Da un punto di vista normativo, la FIGC ha introdotto regolamenti ad hoc che consentono al Giudice Sportivo di comminare ammende, squalifiche del campo o la chiusura di settori specifici dello stadio nei casi in cui la tifoseria si renda protagonista di cori o striscioni offensivi. A livello internazionale, la UEFA e la FIFA seguono una linea altrettanto rigorosa, prevedendo sanzioni pecuniarie e l’obbligo di disputare partite a porte chiuse quando si verificano episodi discriminatori particolarmente gravi.

La giurisprudenza sportiva italiana si è più volte espressa su questo tema, delimitando le responsabilità delle società e dei gruppi organizzati di tifosi. In diversi casi, le sanzioni inflitte sono state confermate anche in sede di giustizia ordinaria, sottolineando come la tutela dei principi di uguaglianza e non discriminazione travalichi i confini della semplice competizione sportiva.

Nonostante l’inasprimento delle pene, la prevenzione resta un obiettivo ancora lontano. Le società calcistiche cercano di promuovere campagne di sensibilizzazione e progetti formativi dedicati agli spettatori più giovani. Inoltre, le forze dell’ordine collaborano con i club per individuare i responsabili dei cori e allontanarli dagli stadi, riducendo così i rischi di recidiva.

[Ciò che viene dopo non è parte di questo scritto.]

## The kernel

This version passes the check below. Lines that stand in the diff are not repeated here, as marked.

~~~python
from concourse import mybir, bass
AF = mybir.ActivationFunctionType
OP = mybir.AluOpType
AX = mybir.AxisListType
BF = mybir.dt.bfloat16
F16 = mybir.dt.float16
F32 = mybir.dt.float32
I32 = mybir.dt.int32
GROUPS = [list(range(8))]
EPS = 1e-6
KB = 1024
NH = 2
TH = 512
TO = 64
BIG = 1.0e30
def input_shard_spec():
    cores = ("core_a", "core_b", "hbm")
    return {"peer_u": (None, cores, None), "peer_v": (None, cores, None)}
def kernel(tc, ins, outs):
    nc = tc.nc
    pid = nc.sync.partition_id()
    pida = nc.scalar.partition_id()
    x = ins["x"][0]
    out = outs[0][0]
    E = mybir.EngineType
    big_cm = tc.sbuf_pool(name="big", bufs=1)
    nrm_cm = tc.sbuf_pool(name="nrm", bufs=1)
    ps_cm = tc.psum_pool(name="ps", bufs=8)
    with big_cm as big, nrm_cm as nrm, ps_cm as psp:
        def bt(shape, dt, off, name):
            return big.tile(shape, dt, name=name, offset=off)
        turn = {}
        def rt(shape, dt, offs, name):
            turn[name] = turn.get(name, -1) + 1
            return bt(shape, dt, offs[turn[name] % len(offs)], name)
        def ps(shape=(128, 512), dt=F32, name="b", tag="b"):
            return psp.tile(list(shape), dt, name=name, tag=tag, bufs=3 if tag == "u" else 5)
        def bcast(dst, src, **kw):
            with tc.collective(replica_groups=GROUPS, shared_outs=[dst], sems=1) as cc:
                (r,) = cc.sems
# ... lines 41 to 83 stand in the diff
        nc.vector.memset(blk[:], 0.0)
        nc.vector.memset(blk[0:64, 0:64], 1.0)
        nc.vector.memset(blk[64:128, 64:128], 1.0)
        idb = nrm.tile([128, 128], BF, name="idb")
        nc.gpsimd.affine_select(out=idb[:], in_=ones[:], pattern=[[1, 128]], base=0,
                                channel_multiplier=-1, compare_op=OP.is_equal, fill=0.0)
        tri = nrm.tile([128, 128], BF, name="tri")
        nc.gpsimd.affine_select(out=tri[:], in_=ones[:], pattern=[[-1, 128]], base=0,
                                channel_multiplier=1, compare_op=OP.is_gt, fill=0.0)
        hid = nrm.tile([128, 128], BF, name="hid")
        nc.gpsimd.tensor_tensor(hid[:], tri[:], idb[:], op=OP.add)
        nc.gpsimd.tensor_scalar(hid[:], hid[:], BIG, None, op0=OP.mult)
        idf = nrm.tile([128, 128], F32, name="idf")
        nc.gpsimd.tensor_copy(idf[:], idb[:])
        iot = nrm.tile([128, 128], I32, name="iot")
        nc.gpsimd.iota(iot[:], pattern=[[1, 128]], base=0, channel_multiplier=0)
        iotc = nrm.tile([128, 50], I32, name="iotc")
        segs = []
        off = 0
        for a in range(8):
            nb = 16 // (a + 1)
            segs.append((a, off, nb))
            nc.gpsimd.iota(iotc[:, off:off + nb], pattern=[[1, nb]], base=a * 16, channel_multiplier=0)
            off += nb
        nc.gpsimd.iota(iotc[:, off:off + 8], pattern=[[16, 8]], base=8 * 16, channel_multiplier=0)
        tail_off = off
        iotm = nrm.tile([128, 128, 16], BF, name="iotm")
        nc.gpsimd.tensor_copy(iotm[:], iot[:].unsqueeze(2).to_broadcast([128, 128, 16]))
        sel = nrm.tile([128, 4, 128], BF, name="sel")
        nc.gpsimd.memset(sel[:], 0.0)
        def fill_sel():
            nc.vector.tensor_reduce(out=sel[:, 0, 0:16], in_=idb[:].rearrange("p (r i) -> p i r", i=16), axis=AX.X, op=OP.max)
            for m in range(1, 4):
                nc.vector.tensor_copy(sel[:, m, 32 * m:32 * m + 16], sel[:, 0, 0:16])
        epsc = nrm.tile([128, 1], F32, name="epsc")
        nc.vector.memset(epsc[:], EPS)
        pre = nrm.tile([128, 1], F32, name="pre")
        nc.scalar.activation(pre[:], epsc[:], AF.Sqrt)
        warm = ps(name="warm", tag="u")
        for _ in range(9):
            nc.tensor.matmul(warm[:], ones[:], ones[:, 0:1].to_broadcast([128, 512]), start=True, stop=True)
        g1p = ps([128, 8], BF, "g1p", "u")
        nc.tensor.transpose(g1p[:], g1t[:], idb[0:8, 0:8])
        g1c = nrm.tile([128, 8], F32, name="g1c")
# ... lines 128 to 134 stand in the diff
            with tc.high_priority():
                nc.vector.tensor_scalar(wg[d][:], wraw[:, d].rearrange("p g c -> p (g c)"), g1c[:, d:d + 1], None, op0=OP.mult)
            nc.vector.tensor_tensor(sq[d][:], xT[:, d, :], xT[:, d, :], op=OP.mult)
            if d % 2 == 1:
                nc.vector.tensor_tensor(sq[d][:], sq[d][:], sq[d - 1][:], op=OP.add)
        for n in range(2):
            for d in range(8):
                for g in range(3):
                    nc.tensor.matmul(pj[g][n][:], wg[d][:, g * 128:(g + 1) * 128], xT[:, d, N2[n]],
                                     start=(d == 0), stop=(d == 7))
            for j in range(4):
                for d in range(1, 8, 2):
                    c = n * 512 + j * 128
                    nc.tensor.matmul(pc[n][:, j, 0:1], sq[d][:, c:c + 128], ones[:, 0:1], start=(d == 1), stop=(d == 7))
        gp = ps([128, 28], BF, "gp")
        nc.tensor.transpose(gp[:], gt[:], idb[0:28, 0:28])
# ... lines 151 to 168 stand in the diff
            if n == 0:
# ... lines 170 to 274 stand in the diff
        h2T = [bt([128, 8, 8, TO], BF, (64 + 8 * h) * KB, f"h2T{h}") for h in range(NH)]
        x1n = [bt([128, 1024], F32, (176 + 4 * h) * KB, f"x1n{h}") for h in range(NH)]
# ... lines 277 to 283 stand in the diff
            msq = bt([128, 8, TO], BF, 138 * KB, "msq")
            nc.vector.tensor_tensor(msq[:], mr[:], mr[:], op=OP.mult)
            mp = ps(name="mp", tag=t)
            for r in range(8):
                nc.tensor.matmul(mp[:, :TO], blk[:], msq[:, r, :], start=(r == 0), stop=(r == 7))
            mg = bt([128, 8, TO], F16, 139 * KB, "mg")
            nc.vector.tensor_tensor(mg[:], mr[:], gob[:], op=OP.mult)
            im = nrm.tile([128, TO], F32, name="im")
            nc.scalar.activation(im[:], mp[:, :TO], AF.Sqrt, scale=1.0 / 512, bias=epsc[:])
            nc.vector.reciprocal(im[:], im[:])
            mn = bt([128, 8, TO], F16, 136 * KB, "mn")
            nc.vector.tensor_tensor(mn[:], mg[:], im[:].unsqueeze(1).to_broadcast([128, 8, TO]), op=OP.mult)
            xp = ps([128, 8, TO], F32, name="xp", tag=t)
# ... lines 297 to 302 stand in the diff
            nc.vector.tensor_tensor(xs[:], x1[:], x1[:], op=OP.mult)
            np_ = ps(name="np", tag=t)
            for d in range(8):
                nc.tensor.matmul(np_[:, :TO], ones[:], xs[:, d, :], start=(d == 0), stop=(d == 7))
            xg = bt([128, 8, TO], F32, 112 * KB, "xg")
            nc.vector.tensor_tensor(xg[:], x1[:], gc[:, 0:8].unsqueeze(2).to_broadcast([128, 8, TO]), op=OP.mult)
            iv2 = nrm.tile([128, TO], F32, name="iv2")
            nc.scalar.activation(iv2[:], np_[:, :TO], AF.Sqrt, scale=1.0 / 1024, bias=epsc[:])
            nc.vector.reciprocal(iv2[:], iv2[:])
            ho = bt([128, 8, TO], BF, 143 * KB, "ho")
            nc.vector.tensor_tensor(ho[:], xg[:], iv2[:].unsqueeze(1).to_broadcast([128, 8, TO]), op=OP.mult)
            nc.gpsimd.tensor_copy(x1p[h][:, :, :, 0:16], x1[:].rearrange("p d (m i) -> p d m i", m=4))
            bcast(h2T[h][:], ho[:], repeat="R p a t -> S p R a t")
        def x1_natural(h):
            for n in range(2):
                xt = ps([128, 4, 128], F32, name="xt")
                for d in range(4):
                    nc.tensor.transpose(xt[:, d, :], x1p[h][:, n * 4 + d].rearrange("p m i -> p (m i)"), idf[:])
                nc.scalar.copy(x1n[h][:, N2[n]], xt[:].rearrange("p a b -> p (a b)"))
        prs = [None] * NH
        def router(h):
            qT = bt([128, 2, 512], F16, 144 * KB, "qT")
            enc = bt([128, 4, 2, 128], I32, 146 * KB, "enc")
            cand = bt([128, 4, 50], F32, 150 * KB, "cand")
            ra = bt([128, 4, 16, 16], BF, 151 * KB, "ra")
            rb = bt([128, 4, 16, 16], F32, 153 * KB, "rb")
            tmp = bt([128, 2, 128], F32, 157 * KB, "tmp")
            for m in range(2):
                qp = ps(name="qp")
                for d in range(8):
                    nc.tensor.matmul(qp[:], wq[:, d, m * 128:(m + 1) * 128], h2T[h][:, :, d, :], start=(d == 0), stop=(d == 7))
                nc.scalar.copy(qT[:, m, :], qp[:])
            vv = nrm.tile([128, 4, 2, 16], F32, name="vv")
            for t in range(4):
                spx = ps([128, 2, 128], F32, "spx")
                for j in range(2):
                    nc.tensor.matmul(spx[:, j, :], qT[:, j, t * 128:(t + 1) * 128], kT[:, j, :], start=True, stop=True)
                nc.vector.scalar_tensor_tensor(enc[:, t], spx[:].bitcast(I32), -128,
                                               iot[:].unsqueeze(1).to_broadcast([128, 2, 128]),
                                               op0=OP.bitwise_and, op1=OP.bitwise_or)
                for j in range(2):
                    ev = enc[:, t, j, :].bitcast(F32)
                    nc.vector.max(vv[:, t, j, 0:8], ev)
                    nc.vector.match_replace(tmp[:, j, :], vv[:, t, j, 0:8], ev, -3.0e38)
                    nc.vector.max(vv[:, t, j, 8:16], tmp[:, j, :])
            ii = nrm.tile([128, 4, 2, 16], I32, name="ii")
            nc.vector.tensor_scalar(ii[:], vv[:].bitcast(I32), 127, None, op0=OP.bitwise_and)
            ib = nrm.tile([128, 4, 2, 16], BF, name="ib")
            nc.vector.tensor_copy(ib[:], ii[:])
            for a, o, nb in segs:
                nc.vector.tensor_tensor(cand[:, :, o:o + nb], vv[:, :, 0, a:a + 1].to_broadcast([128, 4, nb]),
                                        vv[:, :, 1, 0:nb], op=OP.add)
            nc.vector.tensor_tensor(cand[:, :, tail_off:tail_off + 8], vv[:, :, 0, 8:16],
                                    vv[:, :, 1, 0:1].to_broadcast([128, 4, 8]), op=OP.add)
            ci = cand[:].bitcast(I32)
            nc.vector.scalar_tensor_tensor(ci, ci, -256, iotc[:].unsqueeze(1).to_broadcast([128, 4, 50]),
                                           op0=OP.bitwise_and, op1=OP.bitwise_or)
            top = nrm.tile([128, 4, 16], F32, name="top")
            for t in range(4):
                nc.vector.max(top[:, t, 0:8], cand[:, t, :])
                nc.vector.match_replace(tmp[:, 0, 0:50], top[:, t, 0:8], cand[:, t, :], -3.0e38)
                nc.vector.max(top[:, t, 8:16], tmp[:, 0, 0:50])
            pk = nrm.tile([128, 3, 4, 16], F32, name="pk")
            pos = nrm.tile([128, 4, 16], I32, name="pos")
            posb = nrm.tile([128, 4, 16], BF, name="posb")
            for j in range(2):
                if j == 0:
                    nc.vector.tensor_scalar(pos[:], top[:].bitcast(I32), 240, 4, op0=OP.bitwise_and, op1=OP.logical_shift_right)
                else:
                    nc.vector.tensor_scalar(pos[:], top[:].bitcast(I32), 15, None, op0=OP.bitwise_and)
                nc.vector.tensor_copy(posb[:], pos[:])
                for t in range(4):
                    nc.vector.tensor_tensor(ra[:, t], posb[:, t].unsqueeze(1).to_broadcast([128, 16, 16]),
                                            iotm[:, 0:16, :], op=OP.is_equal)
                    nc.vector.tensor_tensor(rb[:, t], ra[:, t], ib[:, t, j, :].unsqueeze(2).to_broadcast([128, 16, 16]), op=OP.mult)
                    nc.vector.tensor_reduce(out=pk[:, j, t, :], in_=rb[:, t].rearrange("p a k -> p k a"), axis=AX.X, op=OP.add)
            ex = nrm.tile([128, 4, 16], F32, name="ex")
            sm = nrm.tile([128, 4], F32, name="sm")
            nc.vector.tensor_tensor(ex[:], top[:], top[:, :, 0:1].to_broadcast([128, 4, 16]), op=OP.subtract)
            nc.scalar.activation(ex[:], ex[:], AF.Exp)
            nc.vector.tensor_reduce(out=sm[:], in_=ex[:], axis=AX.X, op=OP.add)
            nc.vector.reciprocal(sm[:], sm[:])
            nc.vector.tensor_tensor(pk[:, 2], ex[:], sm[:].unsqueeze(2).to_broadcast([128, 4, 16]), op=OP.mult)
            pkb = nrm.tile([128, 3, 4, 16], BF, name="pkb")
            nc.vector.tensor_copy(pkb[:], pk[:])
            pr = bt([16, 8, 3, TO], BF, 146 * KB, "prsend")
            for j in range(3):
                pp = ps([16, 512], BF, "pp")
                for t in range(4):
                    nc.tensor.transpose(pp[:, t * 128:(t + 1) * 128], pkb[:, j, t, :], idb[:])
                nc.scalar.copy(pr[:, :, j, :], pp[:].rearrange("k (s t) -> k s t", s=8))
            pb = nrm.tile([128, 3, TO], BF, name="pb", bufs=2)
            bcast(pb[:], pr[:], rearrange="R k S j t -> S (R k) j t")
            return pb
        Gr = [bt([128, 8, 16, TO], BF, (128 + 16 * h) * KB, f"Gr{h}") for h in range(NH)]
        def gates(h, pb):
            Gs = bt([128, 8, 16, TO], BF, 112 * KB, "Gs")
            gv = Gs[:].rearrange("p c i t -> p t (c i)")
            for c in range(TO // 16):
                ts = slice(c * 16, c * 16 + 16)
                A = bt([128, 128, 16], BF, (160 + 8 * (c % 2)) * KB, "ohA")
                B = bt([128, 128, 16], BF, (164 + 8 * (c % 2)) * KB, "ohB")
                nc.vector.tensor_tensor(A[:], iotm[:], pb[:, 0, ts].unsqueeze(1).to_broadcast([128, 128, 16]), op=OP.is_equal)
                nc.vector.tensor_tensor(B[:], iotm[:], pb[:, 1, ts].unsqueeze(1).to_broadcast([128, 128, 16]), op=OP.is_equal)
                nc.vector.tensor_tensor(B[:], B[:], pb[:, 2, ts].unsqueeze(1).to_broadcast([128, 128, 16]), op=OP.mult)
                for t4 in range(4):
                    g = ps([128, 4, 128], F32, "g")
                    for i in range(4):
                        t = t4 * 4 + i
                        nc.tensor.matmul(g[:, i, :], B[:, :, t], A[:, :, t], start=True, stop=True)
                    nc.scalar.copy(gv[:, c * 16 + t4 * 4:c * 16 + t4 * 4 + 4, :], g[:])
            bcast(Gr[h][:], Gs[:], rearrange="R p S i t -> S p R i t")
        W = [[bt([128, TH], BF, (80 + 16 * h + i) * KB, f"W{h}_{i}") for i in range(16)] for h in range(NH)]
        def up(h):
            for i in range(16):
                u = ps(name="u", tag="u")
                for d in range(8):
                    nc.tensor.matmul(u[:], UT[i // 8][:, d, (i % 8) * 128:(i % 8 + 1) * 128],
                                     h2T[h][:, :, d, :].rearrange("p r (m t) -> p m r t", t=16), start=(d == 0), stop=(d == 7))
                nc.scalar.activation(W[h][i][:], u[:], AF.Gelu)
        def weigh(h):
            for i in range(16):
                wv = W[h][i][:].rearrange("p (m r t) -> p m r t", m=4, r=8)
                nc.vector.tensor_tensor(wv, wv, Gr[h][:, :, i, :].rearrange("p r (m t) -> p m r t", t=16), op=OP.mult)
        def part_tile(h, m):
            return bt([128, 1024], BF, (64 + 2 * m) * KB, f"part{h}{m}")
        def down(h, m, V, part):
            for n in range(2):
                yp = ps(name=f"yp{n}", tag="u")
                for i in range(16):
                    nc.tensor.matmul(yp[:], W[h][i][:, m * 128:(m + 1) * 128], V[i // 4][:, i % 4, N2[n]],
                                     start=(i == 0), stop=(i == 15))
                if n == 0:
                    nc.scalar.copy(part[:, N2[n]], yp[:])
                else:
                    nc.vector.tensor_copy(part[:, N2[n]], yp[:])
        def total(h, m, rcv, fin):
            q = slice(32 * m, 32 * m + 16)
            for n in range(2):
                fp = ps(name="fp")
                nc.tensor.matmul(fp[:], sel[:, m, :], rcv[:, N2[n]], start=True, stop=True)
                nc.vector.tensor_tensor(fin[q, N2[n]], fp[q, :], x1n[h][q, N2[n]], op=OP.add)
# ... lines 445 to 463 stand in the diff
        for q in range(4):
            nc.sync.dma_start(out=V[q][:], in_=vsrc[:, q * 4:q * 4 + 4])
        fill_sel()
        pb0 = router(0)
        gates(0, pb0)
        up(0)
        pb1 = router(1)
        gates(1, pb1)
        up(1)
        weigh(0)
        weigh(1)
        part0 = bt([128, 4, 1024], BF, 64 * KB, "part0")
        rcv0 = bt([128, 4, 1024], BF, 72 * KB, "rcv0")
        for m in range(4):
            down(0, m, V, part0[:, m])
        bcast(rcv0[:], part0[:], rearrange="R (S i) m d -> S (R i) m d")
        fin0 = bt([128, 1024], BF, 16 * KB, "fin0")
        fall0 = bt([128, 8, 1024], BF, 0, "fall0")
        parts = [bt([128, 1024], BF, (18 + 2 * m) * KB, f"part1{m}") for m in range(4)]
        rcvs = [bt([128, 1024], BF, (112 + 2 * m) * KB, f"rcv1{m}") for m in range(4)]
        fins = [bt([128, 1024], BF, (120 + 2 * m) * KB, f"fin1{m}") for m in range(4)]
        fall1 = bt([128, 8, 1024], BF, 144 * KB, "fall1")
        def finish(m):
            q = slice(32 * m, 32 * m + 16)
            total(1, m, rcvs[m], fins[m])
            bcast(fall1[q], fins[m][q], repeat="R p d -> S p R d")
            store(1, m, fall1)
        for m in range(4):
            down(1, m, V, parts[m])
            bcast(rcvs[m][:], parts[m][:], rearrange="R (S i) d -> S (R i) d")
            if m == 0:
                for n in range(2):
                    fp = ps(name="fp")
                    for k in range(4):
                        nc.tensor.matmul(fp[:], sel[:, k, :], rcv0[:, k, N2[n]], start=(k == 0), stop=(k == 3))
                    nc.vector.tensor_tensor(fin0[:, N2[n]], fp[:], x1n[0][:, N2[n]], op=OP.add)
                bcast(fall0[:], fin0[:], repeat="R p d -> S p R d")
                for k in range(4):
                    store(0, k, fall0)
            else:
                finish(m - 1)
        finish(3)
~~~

Gli episodi di discriminazione negli stadi non sono solo una violazione delle norme sportive, ma costituiscono una lesione dei diritti fondamentali della persona. Per questo, la giurisprudenza sta cercando di rafforzare la tutela, inquadrando tali comportamenti in una fattispecie di reato vero e proprio o ricorrendo alla responsabilità solidale delle società, affinché sia garantito il rispetto dei valori civili e sportivi.